The R script also uses the Shapiro-Wilk test to see if the distributions of the model outputs are consistent with being Normally distributed.  They certainly don’t have to be, but it is interesting to know if they are.

What we would also like to know is how each of these quantities depends individually on the variance in the various parameters.  Thus the script plots the final size vs each of the parameter hypotheses:

seir_monte_carlo_sampling_final_size

Question: does the final size depend on R0? kappa? gamma?  If so, why? If not, why not?

The script also plots the maximum prevalence vs these parameters:

seir_monte_carlo_sampling_max_prev

And the day of the maximum prevalence:

seir_monte_carlo_sampling_day_max_prev

You could also use Latin Hypercube Sampling, but shouldn’t

Back in the old-timey days, when computers were a lot slower, it was computationally infeasible to do, say 1000 iterations, of the above procedure.  Instead, what they’d resort to is breaking up the parameter values into discrete values within their range (and, generally, assume Uniform probabilities for each value, but not necessarily).  Then, they’d do an outer loop over the few (N_R0) discrete values of R0, a nested loop over the few discrete values of gamma, and another nested loop over the few discrete values of kappa (thus each of the N_R0*N_gamma*N_kappa combinations of values gets examined only once). 

This is known as Latin Hypercube Sampling.

The problem with this method is that you don’t get a full sense of how the model output varies smoothly with the parameter.  And setting up those loops is clunky.

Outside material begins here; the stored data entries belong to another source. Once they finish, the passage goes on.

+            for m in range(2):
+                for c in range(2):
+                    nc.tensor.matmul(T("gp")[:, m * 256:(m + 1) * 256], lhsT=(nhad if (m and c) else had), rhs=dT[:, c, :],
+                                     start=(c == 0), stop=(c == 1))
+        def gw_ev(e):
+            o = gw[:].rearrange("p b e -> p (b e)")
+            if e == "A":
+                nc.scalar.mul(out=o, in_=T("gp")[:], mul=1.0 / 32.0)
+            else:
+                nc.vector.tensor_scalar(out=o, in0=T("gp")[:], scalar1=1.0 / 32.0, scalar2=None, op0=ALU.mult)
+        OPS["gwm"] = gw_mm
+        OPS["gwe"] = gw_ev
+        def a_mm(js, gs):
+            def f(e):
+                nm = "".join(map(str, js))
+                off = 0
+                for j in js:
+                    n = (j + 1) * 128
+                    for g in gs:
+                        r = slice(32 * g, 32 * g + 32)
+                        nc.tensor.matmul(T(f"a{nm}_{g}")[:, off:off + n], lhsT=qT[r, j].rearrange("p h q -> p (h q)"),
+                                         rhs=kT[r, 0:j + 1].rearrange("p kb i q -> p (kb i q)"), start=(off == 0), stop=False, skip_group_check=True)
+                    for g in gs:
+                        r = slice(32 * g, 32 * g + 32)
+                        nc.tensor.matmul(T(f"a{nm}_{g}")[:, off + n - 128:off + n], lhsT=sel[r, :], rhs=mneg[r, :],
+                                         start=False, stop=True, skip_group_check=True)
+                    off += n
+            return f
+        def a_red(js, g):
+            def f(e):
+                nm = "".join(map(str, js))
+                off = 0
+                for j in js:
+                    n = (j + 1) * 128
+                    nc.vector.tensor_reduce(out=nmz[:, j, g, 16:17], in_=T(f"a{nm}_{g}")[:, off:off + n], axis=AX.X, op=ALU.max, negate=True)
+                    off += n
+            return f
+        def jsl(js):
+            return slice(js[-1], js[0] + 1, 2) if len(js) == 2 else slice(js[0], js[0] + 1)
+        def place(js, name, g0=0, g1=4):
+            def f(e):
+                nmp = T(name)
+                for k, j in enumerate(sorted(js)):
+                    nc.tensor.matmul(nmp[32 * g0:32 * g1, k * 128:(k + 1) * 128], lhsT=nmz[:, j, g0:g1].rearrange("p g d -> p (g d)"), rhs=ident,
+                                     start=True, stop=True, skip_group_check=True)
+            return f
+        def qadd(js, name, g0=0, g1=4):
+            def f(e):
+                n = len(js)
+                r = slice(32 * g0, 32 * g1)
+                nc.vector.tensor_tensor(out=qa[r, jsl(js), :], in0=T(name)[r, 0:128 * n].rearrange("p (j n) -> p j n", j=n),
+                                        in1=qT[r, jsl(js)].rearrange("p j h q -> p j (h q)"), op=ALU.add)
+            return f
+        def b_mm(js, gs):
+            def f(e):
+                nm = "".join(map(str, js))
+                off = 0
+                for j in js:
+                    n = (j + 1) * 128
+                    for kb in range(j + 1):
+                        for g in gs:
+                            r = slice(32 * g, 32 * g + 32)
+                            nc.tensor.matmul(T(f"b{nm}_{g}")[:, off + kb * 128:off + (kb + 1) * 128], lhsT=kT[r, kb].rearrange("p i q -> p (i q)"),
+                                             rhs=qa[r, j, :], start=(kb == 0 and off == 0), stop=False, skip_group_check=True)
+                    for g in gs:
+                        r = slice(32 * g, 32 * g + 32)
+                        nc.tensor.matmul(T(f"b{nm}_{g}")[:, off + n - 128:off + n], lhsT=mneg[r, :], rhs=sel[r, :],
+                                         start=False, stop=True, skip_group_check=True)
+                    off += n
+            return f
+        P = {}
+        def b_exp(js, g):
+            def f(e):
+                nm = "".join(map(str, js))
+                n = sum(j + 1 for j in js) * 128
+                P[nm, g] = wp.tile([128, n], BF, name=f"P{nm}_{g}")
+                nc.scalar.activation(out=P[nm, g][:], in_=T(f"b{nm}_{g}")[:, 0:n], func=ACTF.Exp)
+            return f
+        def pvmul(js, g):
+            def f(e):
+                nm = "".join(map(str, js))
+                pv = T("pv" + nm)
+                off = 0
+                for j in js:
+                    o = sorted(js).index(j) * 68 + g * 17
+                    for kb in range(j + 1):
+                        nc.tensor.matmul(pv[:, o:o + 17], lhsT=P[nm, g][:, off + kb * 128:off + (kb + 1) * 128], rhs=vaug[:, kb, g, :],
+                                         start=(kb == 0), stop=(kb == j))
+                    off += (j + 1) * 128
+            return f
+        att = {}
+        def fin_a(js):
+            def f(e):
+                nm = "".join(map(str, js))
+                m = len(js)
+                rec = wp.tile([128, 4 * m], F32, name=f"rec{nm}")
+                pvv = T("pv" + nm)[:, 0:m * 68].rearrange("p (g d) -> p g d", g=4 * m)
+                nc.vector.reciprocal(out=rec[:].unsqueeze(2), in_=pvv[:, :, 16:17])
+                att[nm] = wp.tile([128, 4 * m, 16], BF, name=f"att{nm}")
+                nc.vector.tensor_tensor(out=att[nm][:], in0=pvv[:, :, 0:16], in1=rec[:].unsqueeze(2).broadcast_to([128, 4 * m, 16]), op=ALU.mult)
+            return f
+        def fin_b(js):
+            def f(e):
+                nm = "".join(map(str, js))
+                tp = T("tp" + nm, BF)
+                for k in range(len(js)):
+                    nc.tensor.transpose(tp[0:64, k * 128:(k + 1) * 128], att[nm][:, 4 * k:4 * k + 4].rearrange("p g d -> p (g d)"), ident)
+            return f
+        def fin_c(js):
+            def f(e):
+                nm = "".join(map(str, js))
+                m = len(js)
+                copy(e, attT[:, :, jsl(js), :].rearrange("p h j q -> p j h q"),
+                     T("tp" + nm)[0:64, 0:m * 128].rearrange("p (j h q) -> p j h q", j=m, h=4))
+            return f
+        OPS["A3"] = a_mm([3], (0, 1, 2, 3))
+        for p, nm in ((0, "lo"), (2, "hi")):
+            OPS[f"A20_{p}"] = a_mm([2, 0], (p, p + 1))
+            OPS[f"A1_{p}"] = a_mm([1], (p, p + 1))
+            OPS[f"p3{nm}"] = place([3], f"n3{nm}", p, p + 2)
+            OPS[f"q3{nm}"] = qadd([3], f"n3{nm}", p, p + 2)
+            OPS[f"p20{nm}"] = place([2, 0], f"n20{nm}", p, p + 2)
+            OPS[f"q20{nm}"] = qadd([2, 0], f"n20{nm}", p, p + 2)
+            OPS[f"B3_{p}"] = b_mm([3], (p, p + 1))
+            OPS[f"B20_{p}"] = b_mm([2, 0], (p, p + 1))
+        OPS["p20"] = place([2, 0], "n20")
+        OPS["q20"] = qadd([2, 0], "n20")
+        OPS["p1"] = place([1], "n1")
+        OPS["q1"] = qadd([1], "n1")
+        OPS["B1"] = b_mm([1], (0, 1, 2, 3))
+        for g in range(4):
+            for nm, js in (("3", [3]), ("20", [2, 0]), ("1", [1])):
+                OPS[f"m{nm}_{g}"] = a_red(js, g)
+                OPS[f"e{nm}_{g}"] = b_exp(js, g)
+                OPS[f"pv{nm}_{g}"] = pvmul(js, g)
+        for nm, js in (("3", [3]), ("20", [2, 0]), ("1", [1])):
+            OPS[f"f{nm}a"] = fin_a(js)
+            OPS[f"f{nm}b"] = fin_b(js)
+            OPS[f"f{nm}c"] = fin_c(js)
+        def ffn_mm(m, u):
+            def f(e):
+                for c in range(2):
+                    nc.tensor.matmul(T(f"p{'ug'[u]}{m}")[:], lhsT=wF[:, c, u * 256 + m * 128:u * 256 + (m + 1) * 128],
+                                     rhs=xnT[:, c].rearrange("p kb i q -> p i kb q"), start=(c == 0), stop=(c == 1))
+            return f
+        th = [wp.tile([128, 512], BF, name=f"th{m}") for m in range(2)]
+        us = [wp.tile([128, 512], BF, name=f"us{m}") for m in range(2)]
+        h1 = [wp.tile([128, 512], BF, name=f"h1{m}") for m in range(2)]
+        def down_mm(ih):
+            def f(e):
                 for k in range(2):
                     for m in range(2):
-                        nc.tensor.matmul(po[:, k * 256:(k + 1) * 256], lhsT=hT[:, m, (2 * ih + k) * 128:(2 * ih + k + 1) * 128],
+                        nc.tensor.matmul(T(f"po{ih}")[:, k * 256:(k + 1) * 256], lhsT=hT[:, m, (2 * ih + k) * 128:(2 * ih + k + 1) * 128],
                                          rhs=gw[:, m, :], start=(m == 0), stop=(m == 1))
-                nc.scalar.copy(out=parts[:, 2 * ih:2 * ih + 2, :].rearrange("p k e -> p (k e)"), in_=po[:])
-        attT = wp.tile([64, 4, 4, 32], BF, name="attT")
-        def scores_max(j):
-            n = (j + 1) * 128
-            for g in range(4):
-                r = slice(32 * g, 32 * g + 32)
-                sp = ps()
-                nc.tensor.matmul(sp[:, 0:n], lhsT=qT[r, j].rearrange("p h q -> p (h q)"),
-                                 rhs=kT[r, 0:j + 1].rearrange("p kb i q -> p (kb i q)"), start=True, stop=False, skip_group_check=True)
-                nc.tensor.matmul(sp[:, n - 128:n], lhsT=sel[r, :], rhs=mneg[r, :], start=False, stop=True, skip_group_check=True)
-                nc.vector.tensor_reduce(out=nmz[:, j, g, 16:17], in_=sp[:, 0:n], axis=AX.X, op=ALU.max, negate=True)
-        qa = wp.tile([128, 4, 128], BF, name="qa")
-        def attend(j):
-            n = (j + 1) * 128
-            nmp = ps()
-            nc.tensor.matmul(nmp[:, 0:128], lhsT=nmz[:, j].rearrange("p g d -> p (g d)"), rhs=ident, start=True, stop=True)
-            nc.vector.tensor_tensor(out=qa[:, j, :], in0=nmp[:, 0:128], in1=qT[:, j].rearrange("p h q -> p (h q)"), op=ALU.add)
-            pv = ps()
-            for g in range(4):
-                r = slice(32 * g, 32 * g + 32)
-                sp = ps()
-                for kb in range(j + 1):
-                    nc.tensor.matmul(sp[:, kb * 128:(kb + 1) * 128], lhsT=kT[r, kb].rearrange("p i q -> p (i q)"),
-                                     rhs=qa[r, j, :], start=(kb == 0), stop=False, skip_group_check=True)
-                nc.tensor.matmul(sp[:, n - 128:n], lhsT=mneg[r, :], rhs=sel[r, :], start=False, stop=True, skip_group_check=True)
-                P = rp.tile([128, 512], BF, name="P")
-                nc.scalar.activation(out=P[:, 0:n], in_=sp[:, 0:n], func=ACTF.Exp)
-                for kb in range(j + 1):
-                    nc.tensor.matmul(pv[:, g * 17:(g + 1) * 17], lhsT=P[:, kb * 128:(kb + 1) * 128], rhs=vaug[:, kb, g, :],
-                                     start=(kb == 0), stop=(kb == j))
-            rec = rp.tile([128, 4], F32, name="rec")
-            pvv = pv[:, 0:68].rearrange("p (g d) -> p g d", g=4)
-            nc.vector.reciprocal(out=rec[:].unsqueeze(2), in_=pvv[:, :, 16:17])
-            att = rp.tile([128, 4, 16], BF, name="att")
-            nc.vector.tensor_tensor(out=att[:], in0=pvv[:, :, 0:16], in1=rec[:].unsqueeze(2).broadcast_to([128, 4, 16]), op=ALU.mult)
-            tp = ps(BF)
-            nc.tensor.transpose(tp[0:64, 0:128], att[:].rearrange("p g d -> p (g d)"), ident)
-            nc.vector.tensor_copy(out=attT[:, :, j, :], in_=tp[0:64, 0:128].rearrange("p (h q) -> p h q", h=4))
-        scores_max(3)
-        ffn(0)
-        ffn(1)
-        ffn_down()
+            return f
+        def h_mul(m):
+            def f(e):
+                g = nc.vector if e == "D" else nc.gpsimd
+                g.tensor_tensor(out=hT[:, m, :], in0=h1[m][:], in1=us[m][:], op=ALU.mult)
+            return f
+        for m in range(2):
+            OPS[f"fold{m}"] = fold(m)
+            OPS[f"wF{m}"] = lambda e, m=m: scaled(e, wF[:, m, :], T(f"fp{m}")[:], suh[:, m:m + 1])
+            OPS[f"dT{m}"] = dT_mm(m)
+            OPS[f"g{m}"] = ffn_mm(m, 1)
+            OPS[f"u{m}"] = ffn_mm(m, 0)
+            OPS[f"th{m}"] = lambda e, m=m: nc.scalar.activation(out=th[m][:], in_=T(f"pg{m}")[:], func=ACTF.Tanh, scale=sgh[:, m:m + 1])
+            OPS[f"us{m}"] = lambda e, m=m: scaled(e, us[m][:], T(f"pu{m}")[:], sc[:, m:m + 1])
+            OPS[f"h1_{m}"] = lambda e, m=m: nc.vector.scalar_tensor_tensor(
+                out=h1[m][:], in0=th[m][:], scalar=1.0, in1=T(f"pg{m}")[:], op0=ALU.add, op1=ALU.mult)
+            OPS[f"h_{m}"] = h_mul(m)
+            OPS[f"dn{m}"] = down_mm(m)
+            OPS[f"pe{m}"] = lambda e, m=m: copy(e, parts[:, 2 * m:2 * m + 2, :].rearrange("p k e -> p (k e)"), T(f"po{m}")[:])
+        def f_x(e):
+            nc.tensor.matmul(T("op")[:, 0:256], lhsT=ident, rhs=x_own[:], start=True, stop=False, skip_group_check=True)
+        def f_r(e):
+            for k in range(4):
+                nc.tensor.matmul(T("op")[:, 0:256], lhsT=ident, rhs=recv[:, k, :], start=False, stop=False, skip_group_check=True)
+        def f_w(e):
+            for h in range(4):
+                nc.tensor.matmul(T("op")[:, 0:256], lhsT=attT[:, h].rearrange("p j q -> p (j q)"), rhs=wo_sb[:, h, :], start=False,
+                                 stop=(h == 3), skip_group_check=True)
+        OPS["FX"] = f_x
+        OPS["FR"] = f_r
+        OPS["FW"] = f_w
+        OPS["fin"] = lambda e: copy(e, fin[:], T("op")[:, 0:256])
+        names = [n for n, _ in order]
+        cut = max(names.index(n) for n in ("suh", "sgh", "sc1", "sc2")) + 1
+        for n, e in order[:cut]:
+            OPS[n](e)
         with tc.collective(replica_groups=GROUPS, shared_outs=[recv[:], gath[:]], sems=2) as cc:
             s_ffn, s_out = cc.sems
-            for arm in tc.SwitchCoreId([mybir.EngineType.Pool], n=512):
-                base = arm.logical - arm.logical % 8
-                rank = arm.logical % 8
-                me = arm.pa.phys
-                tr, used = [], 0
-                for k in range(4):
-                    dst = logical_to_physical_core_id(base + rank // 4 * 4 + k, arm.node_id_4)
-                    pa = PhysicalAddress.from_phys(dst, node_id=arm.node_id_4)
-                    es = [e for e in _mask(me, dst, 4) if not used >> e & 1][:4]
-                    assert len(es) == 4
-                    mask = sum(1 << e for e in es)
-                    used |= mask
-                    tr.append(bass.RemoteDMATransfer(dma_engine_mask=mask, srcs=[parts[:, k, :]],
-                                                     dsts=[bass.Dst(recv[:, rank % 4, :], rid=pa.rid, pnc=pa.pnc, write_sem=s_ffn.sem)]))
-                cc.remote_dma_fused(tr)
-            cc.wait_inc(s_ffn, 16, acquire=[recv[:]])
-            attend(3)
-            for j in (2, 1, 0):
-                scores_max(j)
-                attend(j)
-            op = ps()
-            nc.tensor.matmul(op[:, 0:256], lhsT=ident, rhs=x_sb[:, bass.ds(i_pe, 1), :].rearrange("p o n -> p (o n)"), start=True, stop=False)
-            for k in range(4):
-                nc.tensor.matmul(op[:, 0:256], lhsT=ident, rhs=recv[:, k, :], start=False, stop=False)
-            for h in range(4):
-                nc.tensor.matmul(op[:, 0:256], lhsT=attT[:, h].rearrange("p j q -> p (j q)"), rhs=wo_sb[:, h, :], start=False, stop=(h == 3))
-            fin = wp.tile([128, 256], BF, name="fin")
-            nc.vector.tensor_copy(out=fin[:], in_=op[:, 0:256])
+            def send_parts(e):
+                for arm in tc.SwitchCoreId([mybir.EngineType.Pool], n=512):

But if you have very little computing power at your fingertips, LHS is the go-to method.  But even low-end laptops and desktops have more than enough computing power to avoid using LHS these days.

I’ve noticed that even in recent literature authors still claim to use “Latin Hypercube Sampling”, when what they really mean is the non-discrete Monte Carlo sampling procedure that I described above.  For some reason the misnomer gets propagated through modern literature.

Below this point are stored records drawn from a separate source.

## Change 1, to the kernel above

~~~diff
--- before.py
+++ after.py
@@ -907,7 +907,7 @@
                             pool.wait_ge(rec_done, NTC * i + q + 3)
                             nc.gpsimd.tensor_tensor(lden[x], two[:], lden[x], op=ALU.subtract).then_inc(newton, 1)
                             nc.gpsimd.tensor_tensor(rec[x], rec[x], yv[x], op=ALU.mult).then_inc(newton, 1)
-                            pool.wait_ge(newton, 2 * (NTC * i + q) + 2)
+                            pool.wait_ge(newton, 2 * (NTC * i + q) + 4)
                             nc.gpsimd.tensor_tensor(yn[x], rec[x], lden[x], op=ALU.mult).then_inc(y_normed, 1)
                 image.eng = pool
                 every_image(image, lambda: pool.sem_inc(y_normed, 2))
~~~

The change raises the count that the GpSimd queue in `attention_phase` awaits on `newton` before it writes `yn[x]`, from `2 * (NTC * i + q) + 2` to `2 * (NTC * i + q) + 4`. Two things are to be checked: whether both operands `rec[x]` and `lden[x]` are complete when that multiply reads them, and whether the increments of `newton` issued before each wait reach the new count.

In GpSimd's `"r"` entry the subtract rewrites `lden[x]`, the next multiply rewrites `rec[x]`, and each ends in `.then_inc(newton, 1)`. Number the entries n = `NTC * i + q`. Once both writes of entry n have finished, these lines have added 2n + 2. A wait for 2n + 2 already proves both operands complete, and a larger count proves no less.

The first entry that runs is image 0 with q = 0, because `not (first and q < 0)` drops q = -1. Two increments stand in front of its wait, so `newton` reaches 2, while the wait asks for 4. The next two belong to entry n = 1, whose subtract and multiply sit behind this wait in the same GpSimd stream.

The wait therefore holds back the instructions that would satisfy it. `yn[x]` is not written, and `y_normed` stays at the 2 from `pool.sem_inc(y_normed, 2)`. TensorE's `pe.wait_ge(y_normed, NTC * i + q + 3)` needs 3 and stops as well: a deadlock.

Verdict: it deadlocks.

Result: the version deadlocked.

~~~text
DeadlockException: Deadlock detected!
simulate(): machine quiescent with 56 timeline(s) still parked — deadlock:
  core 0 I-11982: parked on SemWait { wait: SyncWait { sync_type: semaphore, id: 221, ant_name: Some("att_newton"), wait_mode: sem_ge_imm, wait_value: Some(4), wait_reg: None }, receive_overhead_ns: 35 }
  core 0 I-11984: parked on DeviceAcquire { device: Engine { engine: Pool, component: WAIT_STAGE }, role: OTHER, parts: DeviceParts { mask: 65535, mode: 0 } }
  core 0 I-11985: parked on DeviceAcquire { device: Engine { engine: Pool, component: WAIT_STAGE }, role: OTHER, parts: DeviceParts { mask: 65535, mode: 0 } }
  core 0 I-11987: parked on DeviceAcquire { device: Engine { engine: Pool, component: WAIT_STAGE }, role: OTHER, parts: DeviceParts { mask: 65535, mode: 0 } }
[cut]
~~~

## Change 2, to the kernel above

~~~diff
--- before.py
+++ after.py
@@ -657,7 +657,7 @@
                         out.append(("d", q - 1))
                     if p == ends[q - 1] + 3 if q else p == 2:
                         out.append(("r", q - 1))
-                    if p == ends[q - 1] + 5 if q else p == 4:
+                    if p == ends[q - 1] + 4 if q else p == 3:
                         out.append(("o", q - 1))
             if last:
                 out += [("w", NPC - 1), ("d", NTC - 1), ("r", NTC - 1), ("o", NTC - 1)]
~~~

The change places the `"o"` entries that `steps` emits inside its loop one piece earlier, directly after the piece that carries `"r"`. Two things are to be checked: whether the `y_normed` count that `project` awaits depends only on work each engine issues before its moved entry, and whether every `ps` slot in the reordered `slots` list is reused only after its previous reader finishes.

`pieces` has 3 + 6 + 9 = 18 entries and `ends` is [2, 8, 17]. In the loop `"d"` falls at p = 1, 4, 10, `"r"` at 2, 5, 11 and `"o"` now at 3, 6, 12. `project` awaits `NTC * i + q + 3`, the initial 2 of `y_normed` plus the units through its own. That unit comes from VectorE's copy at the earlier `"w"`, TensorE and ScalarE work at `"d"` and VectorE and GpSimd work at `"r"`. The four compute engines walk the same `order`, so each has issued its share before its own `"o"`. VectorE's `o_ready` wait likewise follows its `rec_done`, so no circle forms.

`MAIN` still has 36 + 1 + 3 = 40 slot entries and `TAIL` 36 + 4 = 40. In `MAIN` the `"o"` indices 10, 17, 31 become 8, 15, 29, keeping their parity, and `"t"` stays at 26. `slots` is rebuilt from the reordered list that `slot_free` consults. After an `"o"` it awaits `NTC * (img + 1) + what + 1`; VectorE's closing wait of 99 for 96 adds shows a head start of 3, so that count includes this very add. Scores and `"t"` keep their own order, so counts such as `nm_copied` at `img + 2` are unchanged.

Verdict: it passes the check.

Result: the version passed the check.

When using the non-discrete method I described above, you would describe it in a paper as “To assess the uncertainties on the model outputs, we performed YYY iterations of Monte Carlo sampling of the parameter values from their probability distributions, calculating the model output for each combination of parameter hypotheses.  The resulting distributions of the model outputs are shown in Figure ZZZ” (or just state the average and 95% CI on the model outputs).